Is fairness and justice only about having things turn out your way?
Policies are not about crowd size. They are not games or reality TV. They are about “The Courage to Be”. It is about the joy of saying yes to our true being. It is about principle, not just money.
Some
things must be understood from the top down. For example, heat was
macroscopic initially, but then microscopic atoms were discovered.
Statistics provided the correspondence between the two viewpoints.
Consider the things providing the correspondence between the political
left and right. Is a rose still a rose from any other view? This
should bring us together again.
Understanding
from the bottom up works when you can find a simple governing
principle, helping to provide direction as you spread your wings to fly
in the dusk of our increasingly less civil politics. Unfortunately, we
might not understand democracy until it has passed away.
Fear,
distrust, and hatred are human emotions that can destroy a nation. We
must remember that the future builds upon the past, whether we
appreciate it or not. No one in 1960, in the worst nightmare, could
have dreamed that we would come to this. The generation who raised me
could not vote for Adlai Stevenson in 1956 because he was divorced, and
they did not like Eisenhower because they could not like a war general.
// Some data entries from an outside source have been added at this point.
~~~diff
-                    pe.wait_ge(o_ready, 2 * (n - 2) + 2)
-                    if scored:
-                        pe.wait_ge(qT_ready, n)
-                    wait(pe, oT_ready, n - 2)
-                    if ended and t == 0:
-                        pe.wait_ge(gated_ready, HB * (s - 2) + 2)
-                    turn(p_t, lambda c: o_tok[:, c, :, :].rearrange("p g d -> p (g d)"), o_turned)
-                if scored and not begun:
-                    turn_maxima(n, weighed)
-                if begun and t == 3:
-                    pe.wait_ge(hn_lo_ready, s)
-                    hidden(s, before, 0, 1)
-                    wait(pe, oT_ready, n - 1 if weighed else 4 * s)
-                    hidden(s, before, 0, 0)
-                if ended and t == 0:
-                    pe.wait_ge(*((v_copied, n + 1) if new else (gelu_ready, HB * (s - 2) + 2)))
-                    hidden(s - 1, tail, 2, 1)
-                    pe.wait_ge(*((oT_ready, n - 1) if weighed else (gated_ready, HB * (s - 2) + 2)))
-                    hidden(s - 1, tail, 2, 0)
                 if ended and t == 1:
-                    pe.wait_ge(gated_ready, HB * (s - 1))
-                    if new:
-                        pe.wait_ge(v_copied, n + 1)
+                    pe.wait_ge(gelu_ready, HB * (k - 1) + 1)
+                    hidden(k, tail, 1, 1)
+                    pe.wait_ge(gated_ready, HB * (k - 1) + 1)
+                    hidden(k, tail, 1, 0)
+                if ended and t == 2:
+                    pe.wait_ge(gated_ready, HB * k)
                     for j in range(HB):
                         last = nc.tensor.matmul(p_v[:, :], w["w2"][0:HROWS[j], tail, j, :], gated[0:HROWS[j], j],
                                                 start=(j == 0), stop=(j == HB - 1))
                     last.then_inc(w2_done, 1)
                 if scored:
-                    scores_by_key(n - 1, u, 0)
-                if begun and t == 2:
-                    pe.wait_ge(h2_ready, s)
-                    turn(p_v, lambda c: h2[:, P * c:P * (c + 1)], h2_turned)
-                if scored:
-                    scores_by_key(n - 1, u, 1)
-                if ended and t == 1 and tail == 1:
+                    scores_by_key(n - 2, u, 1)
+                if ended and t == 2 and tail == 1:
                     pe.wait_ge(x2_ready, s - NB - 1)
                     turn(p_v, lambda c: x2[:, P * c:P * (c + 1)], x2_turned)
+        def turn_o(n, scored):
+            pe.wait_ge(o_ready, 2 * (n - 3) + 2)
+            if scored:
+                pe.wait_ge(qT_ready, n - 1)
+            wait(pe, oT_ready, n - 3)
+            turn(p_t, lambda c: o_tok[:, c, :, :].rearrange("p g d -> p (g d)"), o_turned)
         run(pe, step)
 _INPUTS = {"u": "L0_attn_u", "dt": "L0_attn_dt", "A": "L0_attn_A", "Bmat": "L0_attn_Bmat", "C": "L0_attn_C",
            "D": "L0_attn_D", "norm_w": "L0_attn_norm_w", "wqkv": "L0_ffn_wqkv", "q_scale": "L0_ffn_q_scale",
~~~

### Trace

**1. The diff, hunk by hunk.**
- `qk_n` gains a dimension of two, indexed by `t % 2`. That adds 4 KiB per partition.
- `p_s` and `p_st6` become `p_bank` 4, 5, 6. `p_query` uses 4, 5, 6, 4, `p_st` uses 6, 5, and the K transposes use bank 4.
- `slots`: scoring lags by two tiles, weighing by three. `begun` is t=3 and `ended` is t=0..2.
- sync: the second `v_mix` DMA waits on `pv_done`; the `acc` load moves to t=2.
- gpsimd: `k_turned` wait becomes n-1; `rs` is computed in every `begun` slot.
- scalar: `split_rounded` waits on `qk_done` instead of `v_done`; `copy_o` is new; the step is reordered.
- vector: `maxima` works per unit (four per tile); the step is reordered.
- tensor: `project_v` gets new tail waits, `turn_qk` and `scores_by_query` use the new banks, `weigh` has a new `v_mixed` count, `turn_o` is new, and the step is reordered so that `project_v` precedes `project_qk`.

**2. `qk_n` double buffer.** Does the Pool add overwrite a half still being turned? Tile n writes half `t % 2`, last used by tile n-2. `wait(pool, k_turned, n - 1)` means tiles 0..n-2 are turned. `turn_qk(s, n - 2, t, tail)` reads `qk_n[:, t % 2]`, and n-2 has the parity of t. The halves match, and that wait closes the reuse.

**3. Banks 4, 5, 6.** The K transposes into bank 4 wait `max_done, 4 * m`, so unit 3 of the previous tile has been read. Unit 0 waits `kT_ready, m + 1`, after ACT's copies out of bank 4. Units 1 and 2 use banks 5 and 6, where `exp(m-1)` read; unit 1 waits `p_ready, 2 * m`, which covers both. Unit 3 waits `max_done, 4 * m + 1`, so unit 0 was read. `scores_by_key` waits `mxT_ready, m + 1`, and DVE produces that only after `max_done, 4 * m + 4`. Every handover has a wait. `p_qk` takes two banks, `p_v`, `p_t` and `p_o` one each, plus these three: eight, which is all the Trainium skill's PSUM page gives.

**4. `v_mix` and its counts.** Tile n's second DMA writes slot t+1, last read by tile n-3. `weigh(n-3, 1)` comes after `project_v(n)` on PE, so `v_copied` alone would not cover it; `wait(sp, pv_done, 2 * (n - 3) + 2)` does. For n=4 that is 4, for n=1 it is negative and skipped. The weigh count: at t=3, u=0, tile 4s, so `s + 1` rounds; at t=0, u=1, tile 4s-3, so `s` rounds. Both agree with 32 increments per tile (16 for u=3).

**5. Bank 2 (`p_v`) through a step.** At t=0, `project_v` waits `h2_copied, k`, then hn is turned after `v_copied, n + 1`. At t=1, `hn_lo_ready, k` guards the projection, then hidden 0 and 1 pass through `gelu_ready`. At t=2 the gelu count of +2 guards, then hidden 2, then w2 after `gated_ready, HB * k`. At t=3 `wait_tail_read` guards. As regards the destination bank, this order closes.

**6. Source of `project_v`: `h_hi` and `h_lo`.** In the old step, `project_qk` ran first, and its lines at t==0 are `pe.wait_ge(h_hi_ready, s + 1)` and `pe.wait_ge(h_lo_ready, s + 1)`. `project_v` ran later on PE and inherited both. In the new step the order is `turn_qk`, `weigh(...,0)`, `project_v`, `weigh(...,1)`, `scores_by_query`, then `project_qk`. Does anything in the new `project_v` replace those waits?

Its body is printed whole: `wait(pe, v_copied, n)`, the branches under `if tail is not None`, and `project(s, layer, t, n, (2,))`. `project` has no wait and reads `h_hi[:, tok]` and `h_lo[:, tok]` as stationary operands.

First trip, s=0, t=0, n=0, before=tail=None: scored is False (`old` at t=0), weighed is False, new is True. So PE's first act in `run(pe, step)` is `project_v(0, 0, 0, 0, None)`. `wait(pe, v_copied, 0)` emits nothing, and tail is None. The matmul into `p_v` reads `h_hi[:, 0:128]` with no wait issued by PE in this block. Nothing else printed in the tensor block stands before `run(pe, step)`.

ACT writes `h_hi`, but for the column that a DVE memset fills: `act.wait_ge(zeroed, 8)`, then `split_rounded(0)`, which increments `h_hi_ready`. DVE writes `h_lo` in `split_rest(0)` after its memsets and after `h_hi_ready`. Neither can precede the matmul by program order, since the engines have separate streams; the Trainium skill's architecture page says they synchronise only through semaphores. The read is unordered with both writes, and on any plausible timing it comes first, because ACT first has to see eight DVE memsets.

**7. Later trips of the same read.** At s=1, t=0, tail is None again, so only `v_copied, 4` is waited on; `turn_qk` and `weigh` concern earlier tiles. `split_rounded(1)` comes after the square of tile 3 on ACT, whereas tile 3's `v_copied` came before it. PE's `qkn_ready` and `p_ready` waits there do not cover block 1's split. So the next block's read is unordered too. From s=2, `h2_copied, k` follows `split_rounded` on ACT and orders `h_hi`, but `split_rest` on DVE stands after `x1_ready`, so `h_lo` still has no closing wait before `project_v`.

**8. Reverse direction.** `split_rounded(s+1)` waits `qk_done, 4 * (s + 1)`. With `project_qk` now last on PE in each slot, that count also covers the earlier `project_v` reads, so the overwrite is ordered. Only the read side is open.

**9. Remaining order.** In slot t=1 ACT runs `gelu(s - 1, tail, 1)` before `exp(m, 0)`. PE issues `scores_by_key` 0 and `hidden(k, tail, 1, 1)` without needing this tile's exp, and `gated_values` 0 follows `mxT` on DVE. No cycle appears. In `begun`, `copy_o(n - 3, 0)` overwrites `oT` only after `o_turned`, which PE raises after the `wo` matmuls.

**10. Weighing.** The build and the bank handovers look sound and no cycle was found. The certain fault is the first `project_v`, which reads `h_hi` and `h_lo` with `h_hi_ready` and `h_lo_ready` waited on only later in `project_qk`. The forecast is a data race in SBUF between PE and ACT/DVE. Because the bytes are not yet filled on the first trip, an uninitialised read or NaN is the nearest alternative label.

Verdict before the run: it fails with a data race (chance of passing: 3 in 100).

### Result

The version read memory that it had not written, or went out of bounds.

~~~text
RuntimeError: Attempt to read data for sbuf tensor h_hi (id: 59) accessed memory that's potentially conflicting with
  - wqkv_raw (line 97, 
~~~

Today, self-interest is the dominant Republican ethos.
How To Think
Start
by thinking laterally. How would you classify your feelings? Which
bucket would you put them in? Buckets can overlap and change over time.
Good
stories involve intentions that cannot be measured. They might not be
accurate, but when they are true, we can sense that.
But
what if we think vertically, in threads? That uses big data and is not
human. The danger of artificial intelligence is that we let AI think
for us in an inhuman way that is easier than thinking for ourselves.